*** Opening EXTRACTED RECORDS ***

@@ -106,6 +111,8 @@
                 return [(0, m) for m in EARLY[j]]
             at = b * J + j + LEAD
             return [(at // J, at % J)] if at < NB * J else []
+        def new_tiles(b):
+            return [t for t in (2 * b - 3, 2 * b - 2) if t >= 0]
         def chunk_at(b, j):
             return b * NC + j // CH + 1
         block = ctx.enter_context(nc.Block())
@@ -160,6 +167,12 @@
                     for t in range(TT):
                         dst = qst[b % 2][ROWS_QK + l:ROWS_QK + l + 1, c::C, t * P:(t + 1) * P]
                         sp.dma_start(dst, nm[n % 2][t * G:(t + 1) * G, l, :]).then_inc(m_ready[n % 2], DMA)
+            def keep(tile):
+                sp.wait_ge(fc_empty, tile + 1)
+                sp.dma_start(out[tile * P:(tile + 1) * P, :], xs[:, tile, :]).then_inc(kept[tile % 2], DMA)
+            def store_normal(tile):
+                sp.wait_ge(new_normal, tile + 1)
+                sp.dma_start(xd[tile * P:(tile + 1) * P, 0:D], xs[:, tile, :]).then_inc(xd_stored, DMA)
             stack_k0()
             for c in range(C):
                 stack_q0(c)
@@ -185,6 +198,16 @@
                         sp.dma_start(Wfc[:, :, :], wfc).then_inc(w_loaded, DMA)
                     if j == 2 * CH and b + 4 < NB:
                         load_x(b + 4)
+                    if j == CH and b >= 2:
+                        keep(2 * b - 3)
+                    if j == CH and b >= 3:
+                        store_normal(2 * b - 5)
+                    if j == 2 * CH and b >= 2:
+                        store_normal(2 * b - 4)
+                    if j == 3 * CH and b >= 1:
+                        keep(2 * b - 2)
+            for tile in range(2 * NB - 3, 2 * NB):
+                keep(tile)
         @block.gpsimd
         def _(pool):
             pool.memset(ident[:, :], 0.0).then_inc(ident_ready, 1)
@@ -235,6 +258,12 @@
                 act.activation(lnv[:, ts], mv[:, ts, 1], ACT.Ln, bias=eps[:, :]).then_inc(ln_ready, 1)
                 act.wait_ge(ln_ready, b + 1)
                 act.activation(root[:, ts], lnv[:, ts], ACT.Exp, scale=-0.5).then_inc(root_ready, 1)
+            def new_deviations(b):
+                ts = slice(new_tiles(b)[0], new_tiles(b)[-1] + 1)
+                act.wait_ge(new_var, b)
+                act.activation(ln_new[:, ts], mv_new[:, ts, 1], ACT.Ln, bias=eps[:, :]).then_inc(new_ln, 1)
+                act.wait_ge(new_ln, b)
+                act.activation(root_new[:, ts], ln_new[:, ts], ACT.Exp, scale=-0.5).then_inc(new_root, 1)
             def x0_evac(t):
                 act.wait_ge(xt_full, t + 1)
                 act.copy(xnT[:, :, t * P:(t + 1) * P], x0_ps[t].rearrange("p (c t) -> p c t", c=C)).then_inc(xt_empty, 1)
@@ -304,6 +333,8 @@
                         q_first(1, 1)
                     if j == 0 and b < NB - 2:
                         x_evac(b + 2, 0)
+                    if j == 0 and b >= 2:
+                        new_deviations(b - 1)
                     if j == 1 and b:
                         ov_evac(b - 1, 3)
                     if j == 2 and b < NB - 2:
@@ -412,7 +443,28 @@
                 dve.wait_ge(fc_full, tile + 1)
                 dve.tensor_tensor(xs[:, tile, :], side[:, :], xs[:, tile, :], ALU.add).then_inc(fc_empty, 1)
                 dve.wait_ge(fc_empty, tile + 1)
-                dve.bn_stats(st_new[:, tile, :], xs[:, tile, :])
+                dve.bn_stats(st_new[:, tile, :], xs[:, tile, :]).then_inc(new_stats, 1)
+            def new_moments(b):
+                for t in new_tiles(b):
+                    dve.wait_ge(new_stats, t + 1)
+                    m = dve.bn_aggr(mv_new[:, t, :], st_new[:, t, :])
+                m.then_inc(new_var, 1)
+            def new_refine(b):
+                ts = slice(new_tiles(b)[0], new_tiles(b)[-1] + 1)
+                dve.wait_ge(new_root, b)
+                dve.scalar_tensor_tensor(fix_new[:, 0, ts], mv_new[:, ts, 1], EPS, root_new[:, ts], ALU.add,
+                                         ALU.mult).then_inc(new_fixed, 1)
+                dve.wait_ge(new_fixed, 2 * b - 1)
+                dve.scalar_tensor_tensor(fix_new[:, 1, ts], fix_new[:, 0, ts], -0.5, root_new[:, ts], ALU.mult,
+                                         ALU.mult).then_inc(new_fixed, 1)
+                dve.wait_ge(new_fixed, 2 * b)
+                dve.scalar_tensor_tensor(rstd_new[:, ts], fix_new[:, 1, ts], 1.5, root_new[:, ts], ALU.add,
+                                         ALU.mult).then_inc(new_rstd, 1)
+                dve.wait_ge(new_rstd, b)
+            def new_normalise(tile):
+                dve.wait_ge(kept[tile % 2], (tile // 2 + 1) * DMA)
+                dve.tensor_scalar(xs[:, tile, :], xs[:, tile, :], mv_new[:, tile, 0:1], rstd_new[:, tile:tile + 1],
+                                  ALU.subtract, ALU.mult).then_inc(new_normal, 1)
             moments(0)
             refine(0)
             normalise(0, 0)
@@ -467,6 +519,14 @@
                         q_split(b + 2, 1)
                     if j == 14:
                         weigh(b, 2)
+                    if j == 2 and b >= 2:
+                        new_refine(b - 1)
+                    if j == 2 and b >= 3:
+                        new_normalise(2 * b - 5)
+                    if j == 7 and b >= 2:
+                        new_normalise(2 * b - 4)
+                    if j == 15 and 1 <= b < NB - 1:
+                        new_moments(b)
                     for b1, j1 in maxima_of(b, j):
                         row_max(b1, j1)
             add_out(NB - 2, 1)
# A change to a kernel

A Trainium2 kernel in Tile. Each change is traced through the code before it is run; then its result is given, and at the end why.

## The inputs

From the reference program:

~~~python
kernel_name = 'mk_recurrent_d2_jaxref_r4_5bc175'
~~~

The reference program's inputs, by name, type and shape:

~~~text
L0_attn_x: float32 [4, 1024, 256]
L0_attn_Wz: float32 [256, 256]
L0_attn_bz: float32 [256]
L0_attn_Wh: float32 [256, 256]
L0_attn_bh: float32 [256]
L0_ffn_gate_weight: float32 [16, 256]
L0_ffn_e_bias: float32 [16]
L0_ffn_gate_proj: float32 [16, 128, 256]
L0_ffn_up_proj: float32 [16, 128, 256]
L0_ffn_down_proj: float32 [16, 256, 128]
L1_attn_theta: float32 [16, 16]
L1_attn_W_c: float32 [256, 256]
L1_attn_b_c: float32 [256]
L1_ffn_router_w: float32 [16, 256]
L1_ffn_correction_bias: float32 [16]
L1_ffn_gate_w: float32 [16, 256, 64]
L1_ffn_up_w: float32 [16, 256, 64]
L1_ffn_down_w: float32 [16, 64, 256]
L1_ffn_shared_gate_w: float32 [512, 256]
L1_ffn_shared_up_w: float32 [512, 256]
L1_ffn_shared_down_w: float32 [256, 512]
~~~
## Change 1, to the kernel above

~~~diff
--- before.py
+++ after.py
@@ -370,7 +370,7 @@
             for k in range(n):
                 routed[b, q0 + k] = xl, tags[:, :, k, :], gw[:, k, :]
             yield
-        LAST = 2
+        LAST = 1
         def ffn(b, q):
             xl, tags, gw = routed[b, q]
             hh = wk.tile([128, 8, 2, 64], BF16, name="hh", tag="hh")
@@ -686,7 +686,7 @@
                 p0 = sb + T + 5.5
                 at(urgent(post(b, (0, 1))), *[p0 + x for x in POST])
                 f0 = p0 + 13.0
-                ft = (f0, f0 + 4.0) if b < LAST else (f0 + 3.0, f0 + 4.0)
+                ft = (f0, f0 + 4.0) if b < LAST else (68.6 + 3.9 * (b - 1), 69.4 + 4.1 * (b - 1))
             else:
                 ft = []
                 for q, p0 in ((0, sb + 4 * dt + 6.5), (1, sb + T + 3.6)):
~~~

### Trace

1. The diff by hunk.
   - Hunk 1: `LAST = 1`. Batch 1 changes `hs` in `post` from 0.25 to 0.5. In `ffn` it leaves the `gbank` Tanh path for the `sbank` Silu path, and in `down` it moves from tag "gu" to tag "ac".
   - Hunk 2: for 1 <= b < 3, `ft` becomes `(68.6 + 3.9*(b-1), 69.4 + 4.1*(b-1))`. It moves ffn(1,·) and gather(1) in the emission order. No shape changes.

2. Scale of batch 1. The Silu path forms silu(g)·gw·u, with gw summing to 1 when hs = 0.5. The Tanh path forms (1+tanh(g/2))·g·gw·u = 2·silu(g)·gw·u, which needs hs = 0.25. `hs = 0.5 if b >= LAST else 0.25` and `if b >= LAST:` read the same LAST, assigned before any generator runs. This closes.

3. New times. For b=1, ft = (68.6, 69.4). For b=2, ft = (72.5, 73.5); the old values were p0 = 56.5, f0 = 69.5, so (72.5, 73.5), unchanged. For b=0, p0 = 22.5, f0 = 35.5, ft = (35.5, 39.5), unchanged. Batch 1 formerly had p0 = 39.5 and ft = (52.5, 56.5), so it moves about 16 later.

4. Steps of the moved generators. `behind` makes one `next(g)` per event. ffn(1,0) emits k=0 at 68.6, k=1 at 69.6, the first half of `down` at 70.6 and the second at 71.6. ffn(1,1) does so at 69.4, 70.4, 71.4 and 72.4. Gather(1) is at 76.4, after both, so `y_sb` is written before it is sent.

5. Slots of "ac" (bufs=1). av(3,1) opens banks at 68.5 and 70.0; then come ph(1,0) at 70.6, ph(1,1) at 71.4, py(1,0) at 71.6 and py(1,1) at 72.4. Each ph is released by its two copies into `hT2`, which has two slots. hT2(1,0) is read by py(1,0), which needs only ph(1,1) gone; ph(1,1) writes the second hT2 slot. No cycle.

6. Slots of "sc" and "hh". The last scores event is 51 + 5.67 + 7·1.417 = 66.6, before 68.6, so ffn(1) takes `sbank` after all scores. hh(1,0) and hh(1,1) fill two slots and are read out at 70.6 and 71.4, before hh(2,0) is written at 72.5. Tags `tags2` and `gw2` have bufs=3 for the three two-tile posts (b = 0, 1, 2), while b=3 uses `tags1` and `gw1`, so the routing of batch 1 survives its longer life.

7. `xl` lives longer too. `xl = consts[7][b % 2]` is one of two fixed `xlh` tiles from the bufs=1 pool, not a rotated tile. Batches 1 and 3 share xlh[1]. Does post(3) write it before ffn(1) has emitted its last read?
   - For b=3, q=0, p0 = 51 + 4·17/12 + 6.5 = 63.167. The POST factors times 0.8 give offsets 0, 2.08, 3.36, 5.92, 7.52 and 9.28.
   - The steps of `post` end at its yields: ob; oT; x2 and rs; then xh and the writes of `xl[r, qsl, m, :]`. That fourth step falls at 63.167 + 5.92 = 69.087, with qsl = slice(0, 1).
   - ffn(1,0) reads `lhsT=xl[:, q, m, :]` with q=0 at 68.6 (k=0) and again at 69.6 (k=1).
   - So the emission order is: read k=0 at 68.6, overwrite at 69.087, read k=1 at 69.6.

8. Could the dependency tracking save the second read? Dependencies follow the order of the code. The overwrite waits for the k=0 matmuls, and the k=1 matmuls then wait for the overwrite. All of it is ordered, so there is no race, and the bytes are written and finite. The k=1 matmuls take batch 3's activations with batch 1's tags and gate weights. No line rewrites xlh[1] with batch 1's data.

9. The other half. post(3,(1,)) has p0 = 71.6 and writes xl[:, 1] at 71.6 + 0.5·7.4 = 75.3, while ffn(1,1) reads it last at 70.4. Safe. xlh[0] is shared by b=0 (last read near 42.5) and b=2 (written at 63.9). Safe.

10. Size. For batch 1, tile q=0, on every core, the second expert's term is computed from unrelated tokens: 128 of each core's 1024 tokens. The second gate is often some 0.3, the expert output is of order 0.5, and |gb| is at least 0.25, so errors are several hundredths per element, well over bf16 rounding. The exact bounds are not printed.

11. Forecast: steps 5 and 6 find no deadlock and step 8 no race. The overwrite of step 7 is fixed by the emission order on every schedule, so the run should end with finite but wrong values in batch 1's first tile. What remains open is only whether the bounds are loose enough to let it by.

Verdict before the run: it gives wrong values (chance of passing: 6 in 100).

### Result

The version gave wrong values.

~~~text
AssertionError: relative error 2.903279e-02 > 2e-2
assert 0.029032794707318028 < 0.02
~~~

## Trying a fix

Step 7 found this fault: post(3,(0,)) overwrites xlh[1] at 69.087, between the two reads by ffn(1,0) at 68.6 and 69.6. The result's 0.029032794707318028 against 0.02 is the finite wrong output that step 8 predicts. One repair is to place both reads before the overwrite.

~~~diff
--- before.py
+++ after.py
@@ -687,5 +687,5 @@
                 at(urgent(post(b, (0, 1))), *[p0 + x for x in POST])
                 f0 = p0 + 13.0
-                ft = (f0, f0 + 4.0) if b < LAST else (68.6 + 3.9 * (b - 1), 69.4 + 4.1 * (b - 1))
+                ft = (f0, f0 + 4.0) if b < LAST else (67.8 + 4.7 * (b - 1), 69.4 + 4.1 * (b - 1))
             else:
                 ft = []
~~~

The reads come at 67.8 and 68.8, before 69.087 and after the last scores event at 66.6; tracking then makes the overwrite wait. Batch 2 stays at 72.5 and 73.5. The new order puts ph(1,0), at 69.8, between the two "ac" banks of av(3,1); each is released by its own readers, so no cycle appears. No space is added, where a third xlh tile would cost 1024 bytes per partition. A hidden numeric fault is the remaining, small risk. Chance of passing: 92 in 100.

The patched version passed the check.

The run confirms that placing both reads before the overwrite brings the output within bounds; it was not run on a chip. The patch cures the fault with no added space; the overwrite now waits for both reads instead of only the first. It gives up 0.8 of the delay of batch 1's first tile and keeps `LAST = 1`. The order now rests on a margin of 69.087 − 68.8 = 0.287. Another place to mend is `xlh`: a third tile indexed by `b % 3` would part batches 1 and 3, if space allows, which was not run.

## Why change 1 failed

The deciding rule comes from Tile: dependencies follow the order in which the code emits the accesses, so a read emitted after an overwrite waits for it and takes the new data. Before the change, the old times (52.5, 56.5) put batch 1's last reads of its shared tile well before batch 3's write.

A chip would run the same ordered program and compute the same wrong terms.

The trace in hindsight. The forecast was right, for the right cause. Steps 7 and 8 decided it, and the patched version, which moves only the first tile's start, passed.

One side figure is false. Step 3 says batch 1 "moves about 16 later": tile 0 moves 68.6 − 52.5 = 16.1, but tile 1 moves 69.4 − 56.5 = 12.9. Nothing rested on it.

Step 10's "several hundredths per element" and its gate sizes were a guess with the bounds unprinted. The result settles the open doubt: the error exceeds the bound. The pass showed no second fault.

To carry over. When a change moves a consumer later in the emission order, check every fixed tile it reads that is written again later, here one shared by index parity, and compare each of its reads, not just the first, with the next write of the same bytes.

*** Closing EXTRACTED RECORDS ***

WHAT THIS TASK INVOLVES:
Copy out each line of the data that includes the string "makes".

EXERCISE RESULT:
4. Steps of the moved generators. `behind` makes one `next(g)` per event. ffn(1,0) emits k=0 at 68.6, k=1 at 69.6, the first half of `down` at 70.6 and the second at 71.6. ffn(1,1) does so at 69.4, 70.4, 71.4 and 72.4. Gather(1) is at 76.4, after both, so `y_sb` is written before it is sent.
The reads come at 67.8 and 68.8, before 69.087 and after the last scores event at 66.6; tracking then makes the overwrite wait. Batch 2 stays at 72.5 and 73.5. The new order puts ph(1,0), at 69.8, between the two "ac" banks of av(3,1); each is released by its own readers, so no cycle appears. No space is added, where a third xlh tile would cost 1024 bytes per partition. A hidden numeric fault is the remaining, small risk. Chance of passing: 92 in 100.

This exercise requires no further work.